#### Task description:
Your task is to filter the data below down to the lines holding "chain".

■ ■ ■ ■

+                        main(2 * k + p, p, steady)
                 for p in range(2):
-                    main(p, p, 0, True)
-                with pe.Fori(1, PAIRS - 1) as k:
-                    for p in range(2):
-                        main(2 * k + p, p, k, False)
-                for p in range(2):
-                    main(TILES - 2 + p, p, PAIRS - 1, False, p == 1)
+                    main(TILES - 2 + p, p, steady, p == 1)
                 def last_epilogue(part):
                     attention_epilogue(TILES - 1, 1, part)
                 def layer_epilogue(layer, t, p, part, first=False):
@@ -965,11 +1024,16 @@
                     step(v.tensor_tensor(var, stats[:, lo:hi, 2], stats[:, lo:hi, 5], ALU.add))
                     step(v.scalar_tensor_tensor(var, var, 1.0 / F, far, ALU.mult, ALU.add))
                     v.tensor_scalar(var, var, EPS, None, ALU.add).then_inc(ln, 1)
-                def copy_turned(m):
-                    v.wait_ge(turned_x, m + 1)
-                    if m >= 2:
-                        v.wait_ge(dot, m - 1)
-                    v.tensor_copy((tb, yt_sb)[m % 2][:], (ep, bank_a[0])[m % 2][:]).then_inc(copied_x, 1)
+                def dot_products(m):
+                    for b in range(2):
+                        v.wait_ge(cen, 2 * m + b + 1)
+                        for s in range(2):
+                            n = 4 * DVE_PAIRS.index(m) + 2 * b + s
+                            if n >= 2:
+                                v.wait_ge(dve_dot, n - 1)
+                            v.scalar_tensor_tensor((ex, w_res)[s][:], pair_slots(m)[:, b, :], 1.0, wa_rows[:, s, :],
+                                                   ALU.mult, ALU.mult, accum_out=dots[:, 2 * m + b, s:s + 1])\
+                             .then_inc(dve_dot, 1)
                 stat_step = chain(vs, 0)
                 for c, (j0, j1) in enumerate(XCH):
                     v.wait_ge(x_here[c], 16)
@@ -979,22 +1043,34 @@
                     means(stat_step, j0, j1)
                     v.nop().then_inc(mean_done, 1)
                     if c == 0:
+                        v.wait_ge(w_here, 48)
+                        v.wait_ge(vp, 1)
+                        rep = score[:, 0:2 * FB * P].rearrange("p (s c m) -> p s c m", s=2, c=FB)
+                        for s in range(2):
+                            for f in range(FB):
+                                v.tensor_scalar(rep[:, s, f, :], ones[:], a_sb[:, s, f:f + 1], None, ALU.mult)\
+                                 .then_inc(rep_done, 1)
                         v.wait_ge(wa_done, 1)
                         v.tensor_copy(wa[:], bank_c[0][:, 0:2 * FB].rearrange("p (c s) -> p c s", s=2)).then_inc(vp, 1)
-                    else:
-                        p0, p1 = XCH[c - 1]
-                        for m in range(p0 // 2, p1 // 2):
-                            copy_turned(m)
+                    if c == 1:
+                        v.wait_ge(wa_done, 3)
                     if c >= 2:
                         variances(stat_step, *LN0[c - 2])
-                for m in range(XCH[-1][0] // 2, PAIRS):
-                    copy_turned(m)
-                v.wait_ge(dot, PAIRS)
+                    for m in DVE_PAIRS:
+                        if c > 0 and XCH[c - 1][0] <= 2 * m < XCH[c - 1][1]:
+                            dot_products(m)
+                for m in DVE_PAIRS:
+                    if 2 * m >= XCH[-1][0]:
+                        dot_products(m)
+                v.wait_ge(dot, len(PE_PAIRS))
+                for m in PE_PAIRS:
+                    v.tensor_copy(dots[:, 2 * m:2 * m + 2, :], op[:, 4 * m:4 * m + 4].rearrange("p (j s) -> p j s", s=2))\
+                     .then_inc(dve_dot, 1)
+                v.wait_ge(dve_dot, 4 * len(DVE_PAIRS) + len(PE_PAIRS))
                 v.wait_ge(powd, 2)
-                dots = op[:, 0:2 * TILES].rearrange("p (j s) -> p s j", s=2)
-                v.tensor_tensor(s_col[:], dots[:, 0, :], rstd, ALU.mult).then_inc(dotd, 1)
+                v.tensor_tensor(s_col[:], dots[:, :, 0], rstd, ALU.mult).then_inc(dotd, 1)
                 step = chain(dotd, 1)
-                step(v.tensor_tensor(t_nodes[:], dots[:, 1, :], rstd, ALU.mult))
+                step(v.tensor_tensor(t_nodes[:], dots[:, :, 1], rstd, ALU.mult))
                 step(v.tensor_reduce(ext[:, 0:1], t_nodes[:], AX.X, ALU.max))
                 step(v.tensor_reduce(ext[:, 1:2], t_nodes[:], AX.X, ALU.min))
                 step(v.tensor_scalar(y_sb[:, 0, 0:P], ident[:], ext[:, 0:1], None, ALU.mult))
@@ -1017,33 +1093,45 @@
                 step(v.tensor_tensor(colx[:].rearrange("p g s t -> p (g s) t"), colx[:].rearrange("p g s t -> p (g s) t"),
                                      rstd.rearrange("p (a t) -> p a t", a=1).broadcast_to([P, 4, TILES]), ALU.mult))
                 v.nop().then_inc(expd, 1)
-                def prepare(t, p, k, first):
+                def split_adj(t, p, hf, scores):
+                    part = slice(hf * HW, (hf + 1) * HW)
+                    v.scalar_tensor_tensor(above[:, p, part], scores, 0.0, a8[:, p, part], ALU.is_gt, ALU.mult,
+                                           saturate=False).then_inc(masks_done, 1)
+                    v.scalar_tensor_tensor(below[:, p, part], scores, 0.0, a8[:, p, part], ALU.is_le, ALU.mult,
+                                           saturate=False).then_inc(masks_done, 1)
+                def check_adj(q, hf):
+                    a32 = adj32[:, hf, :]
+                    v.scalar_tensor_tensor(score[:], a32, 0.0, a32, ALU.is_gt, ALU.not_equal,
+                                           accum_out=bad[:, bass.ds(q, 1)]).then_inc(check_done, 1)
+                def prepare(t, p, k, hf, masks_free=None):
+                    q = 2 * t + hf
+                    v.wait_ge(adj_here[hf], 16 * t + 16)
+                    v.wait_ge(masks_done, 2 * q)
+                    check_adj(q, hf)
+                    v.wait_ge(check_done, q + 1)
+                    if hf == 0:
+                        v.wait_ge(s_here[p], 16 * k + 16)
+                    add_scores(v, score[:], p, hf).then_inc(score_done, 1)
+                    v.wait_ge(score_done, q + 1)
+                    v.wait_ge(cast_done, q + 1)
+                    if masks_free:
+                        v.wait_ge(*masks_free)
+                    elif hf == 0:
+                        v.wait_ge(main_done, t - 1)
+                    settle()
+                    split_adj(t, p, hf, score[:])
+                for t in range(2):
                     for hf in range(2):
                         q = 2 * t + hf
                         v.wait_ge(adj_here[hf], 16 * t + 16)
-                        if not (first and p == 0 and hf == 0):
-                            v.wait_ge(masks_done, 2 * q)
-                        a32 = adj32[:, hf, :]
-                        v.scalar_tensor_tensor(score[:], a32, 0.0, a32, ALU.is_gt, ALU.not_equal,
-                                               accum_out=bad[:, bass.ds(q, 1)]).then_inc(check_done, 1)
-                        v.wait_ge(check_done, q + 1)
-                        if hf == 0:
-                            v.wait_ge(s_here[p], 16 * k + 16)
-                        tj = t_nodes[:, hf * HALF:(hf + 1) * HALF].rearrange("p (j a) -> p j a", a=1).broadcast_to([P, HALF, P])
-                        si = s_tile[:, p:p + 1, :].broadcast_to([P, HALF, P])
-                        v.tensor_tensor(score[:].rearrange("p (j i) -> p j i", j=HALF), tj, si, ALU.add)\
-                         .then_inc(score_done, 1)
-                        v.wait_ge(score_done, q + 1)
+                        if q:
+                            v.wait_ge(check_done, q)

■ ■ ■ ■

#### Answer space:
                 stat_step = chain(vs, 0)
                 step = chain(dotd, 1)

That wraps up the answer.